В большом баре, наверно, полным-полно, но здесь цены отпугнули всех, кроме двух десятков пассажиров. Стюард ставит на стол сухой мартини и двойное виски перед другой хорошо одетой пожилой парой. Три немолодые женщины сидят за бутылкой белого вина. Чуть дальше Карен видит двух мужчин в костюмах, перед каждым из них стоит порция коньяку, а над спинкой зеленого честерфилдовского кресла виднеются плечи и затылок женщины, которая вроде бы что-то ищет в сумочке. Несмотря на свои слабые познания в моде, Карен понимает, что сумочка явно дорогая. В руке у женщины что-то взблескивает, и Карен догадывается, что та искала зеркальце и теперь подносит его к лицу. Наверно, хочет подкрасить губы.
Н-да, в этом баре она никого не подцепит, думает Карен, отпивая глоток джина с тоником. Здесь прибежище для тех, кто предпочел паром самолету, но не выносит столпотворения в большом баре. Для тех, кто боится летать или везет с собой автомобиль. Или для нас, кто попросту уже стареет, думает она. Ступенькой ниже находятся те, для кого паромы из Дункера и Равенбю сами по себе цель, им плевать, куда они плывут в эти выходные — в Эсбьерг или в Харидж. Их привлекают безналоговые цены, игровые автоматы и шанс найти компанию на ночь. Ну а еще молодежь, которую привлекает возможность отделаться в паромных барах от родительского надзора.
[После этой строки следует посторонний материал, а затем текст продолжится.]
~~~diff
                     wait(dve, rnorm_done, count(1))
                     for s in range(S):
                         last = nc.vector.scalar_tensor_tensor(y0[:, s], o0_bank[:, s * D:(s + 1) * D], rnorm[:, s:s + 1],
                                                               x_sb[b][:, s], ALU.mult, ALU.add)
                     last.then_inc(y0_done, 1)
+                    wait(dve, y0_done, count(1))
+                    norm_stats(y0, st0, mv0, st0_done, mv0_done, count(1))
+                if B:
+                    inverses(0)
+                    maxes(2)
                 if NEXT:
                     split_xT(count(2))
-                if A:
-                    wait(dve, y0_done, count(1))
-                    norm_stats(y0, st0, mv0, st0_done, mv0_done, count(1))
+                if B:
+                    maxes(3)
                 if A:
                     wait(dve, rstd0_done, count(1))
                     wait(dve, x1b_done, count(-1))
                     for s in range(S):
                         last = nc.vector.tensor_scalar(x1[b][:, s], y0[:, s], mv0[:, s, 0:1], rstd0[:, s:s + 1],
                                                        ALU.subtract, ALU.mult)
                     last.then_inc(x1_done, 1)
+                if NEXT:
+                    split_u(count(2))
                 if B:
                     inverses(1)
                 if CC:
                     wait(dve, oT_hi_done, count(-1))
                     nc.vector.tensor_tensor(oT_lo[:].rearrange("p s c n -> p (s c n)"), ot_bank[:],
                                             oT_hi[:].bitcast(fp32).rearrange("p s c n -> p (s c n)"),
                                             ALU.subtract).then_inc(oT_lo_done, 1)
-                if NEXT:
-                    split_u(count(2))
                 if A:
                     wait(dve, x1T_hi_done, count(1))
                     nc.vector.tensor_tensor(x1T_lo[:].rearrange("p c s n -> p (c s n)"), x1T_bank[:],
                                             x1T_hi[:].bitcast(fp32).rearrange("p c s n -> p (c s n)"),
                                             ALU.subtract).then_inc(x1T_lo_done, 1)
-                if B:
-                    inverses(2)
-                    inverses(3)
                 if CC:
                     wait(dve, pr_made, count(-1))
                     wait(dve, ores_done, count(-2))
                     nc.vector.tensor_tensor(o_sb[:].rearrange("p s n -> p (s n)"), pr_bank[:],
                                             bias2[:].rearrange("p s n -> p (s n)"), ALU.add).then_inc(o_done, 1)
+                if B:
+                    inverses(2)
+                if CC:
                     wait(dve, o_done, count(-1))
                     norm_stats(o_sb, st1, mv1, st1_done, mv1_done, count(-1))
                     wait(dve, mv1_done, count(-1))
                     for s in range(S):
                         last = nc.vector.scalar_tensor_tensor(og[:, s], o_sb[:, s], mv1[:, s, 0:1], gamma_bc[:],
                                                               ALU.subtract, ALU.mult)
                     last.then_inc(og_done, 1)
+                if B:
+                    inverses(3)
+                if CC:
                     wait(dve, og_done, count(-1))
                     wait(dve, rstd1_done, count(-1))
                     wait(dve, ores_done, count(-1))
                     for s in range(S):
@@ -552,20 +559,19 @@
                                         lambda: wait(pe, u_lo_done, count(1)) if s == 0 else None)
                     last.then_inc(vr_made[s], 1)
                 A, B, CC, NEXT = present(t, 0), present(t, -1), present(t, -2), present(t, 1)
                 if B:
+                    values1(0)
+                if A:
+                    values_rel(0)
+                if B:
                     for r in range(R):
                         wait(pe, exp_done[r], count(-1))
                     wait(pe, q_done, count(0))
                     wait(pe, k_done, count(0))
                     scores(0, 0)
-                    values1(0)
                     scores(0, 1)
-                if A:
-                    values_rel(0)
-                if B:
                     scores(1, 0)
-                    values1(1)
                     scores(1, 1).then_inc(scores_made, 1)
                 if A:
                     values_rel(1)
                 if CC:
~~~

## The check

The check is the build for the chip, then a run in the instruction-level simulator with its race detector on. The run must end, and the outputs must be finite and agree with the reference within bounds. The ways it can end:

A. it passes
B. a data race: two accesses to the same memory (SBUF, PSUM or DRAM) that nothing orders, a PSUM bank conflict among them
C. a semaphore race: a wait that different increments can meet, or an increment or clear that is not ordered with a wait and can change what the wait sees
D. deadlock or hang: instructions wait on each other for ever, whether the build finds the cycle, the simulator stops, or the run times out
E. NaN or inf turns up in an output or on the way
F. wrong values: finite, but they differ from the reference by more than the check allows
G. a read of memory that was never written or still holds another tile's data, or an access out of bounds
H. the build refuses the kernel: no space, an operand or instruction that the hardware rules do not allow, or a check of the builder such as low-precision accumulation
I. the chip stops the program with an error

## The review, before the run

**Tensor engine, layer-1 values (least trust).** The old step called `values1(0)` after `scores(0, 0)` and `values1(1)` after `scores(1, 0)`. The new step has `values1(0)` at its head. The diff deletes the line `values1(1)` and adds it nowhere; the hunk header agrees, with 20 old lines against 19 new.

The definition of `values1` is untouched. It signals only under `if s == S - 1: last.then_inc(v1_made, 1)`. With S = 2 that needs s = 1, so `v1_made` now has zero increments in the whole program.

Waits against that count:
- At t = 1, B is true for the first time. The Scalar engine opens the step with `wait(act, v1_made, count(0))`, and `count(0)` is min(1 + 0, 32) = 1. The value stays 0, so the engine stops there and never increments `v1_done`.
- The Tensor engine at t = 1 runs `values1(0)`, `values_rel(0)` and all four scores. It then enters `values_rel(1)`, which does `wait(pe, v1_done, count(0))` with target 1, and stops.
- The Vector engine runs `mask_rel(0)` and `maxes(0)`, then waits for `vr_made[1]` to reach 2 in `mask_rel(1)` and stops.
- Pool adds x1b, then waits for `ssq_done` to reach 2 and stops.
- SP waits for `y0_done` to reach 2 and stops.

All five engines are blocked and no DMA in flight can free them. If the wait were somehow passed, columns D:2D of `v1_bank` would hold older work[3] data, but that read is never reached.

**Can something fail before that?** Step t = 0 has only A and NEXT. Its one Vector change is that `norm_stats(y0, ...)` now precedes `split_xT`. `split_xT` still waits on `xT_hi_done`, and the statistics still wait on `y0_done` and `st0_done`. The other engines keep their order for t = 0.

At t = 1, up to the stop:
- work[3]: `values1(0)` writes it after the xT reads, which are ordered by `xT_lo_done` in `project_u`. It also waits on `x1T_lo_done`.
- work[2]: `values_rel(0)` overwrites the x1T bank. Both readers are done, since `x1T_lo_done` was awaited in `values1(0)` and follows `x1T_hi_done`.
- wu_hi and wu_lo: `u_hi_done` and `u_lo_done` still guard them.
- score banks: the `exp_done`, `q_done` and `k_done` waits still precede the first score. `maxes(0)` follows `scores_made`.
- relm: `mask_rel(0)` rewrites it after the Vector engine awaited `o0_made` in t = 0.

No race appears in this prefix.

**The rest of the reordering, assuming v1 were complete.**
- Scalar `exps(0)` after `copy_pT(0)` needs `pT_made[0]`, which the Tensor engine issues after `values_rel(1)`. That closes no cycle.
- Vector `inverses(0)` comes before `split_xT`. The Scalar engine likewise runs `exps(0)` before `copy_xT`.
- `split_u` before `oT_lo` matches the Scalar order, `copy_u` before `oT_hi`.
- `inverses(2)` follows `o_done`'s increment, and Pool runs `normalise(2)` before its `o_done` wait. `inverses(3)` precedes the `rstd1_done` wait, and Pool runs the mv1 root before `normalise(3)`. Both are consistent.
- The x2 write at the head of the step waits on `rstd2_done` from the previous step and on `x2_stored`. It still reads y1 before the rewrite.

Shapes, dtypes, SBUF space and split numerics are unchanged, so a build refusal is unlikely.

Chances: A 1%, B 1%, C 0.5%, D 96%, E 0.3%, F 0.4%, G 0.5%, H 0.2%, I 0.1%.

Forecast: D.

Давно это было, но Карен все помнит.
Позвоню-ка я Сигрид на всякий случай, думает она. Просто пошлю короткую эсэмэску, чтобы убедиться, что она не страдает морской болезнью. Или не напилась.
Взгляд на часы — всего 23.26. Если что-нибудь случится, она наверняка даст о себе знать. Если не валяется под наркотой в какой-нибудь каюте и…
— Кончай, — говорит она самой себе.
Одна из пожилых женщин поворачивает голову в ее сторону, и Карен понимает, что говорила вслух. Она заметила, что теперь частенько в одиночестве говорит сама с собой. Дома Руфус прекрасно сойдет за оправдание, но сидеть в одиночестве на североморском пароме и говорить в пространство — только пугать окружающих.